Dataset records:
⟨
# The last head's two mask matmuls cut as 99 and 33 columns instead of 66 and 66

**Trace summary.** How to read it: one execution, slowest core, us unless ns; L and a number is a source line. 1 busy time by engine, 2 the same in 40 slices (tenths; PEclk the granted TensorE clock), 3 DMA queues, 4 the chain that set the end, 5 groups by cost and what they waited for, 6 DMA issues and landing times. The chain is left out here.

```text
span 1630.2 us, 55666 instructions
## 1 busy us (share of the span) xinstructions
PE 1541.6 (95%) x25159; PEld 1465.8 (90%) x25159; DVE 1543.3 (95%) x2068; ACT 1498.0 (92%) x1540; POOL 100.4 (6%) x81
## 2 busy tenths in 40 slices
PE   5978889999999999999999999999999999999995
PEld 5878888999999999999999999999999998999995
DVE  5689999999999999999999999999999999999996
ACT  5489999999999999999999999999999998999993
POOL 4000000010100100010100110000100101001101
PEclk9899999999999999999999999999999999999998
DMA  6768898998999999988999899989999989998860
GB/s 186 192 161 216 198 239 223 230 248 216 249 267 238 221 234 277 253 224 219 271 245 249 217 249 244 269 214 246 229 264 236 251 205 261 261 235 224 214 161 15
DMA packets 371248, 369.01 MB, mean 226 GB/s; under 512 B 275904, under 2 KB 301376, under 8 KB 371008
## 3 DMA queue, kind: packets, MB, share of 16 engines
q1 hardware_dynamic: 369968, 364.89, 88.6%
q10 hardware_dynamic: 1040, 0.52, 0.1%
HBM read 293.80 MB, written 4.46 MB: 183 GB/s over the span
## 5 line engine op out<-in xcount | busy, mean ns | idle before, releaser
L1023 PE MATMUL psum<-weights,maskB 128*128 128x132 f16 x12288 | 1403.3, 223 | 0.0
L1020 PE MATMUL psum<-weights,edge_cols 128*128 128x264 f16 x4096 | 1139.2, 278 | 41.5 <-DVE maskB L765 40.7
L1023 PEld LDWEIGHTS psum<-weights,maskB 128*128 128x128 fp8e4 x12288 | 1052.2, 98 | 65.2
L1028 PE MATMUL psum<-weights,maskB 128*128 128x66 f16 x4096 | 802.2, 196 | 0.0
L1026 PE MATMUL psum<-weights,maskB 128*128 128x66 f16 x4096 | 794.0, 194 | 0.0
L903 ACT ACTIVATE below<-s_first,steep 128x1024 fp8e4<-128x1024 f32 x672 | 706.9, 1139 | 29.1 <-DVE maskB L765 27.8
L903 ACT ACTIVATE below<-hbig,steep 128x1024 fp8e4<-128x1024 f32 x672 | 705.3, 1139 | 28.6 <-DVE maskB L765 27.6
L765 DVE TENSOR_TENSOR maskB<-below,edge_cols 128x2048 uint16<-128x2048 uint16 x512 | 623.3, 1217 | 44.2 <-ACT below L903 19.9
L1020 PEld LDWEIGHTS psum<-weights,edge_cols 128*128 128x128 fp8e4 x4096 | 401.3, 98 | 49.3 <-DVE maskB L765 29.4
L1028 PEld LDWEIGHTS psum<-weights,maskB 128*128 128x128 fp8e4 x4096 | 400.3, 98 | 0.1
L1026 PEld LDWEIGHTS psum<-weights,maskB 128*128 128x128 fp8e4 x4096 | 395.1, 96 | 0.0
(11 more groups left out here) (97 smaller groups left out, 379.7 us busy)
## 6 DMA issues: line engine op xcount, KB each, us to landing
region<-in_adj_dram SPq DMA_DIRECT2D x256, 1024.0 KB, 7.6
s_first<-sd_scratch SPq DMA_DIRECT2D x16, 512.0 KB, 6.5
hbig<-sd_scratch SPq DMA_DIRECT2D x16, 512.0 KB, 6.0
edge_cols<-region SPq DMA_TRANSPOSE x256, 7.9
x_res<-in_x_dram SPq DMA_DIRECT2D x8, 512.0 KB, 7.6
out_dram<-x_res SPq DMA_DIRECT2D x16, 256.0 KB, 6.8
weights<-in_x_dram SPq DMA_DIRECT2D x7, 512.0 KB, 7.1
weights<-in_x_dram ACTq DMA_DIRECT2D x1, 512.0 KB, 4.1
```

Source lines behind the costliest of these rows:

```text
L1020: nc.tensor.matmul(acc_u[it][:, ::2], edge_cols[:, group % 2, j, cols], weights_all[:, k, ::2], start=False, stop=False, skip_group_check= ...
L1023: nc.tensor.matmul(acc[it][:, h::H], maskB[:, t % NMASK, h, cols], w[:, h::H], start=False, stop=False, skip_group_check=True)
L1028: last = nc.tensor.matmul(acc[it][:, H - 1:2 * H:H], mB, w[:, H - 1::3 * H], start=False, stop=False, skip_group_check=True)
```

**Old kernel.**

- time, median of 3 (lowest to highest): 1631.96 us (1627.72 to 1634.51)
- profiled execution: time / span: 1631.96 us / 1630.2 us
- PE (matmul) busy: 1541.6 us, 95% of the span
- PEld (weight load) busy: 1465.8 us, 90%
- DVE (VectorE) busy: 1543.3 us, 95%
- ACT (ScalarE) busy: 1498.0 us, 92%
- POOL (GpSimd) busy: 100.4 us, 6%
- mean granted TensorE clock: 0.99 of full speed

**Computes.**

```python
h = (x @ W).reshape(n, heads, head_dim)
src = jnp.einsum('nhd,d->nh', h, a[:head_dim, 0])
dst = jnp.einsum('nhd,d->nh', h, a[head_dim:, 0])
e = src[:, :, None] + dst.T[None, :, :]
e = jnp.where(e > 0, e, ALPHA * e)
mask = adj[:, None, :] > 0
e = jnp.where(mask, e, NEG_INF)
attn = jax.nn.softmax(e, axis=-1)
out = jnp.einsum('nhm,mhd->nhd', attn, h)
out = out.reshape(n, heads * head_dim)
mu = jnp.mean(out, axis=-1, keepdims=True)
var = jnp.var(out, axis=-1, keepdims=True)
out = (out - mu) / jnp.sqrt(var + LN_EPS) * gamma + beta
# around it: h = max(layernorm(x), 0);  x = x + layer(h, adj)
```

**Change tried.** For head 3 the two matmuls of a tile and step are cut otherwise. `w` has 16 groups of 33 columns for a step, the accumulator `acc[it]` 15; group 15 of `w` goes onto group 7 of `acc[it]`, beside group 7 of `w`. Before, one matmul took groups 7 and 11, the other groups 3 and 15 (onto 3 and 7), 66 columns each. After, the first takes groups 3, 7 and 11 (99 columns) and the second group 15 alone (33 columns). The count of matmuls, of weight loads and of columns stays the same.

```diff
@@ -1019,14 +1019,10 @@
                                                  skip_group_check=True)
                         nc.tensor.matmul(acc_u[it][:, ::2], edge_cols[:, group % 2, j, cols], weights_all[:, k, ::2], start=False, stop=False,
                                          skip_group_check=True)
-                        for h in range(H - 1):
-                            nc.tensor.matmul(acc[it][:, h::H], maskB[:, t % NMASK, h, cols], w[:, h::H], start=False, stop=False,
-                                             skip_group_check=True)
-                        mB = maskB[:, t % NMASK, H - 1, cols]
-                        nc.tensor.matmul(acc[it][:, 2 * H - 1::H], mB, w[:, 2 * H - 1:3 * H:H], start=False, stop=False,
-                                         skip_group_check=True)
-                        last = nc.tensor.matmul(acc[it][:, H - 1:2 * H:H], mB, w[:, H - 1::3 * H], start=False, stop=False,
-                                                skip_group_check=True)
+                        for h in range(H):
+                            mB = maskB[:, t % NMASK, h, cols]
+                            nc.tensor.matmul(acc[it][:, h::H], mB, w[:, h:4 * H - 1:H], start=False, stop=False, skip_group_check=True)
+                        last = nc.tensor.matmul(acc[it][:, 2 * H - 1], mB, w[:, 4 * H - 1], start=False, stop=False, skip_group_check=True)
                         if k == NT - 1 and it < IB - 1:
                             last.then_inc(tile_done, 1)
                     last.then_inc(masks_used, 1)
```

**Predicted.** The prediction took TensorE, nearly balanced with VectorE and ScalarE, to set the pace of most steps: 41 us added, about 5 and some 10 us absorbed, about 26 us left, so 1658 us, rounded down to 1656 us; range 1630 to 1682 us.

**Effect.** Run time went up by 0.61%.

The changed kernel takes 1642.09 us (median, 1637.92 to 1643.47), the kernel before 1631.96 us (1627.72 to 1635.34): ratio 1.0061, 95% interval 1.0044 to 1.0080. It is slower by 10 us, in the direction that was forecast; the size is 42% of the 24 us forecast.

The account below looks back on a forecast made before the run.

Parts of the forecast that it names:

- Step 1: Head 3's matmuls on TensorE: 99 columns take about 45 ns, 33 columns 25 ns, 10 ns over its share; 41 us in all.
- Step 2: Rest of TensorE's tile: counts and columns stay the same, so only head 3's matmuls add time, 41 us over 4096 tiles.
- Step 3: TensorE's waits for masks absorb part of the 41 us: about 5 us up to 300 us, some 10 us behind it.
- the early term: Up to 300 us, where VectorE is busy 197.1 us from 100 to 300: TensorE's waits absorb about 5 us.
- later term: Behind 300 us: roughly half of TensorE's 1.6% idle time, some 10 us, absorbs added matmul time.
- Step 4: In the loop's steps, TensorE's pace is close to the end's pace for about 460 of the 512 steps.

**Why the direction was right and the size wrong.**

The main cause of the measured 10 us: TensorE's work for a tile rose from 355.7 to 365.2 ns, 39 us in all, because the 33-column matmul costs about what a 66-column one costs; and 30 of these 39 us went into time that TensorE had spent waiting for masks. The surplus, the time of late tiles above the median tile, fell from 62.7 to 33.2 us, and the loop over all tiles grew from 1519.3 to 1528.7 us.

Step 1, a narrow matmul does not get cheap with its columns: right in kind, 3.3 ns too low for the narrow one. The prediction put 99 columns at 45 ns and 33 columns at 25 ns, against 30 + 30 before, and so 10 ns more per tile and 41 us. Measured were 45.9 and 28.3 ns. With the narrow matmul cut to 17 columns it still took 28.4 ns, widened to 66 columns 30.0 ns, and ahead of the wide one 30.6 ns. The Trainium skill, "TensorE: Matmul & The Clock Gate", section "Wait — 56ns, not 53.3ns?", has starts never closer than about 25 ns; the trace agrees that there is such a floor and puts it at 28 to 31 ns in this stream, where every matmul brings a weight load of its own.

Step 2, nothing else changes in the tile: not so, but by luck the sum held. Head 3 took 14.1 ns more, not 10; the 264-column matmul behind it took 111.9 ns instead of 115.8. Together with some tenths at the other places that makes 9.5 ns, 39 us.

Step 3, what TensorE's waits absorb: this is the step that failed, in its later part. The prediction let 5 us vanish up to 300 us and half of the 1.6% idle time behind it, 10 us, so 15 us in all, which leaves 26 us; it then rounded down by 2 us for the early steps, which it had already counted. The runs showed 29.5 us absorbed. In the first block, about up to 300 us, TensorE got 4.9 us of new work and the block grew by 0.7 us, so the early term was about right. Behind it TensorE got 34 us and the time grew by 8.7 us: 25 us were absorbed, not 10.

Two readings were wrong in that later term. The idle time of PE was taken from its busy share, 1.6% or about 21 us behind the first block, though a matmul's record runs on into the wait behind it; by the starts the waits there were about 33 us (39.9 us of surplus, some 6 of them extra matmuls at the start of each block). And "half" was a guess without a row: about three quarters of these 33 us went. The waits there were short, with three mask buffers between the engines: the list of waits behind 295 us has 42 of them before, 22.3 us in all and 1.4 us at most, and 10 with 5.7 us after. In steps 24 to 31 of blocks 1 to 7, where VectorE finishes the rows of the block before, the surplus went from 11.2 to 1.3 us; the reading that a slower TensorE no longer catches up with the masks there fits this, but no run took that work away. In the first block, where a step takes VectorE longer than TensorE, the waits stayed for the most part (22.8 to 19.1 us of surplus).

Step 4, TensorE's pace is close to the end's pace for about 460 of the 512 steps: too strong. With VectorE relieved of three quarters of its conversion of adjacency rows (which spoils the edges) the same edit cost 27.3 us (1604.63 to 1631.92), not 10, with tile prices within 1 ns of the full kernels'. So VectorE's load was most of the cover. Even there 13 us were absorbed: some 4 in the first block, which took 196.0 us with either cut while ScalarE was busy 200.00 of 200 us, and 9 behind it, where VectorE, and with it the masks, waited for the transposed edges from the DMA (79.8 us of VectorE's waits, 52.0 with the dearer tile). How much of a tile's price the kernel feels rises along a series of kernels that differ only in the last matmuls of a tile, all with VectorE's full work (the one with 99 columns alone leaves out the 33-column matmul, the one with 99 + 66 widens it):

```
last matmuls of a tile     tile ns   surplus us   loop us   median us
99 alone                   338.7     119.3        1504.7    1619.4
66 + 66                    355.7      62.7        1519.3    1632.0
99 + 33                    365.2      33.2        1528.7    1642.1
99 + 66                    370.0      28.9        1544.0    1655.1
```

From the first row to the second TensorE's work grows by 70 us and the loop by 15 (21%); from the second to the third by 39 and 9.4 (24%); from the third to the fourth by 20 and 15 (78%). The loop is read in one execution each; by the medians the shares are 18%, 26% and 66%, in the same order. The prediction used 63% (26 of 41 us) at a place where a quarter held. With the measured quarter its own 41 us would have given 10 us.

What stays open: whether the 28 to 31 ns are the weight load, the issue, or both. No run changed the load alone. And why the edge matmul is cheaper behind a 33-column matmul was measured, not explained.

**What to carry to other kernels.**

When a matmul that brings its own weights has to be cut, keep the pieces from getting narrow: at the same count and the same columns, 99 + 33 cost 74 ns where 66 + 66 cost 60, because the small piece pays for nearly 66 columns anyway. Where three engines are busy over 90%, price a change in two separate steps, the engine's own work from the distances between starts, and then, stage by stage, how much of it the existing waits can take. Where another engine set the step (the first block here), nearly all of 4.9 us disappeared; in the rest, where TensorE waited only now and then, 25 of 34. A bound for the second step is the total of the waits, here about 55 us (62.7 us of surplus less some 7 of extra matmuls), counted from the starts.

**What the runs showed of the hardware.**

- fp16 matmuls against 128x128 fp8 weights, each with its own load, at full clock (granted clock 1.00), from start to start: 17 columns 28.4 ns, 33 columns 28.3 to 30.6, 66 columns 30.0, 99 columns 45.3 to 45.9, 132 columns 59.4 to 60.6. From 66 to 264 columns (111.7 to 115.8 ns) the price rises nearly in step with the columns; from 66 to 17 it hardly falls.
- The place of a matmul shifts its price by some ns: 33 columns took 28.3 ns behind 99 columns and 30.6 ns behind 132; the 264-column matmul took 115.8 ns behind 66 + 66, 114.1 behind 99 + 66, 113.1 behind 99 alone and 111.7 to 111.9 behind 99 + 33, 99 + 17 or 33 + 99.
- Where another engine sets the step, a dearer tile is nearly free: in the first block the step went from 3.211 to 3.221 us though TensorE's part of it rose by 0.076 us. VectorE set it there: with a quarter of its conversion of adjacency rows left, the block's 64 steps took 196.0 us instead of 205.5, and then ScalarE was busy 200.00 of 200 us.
⟩
▸ Exercise
Within the data above, count the lines that contain the string "axis"; the reply is the number alone.

▸ Result
3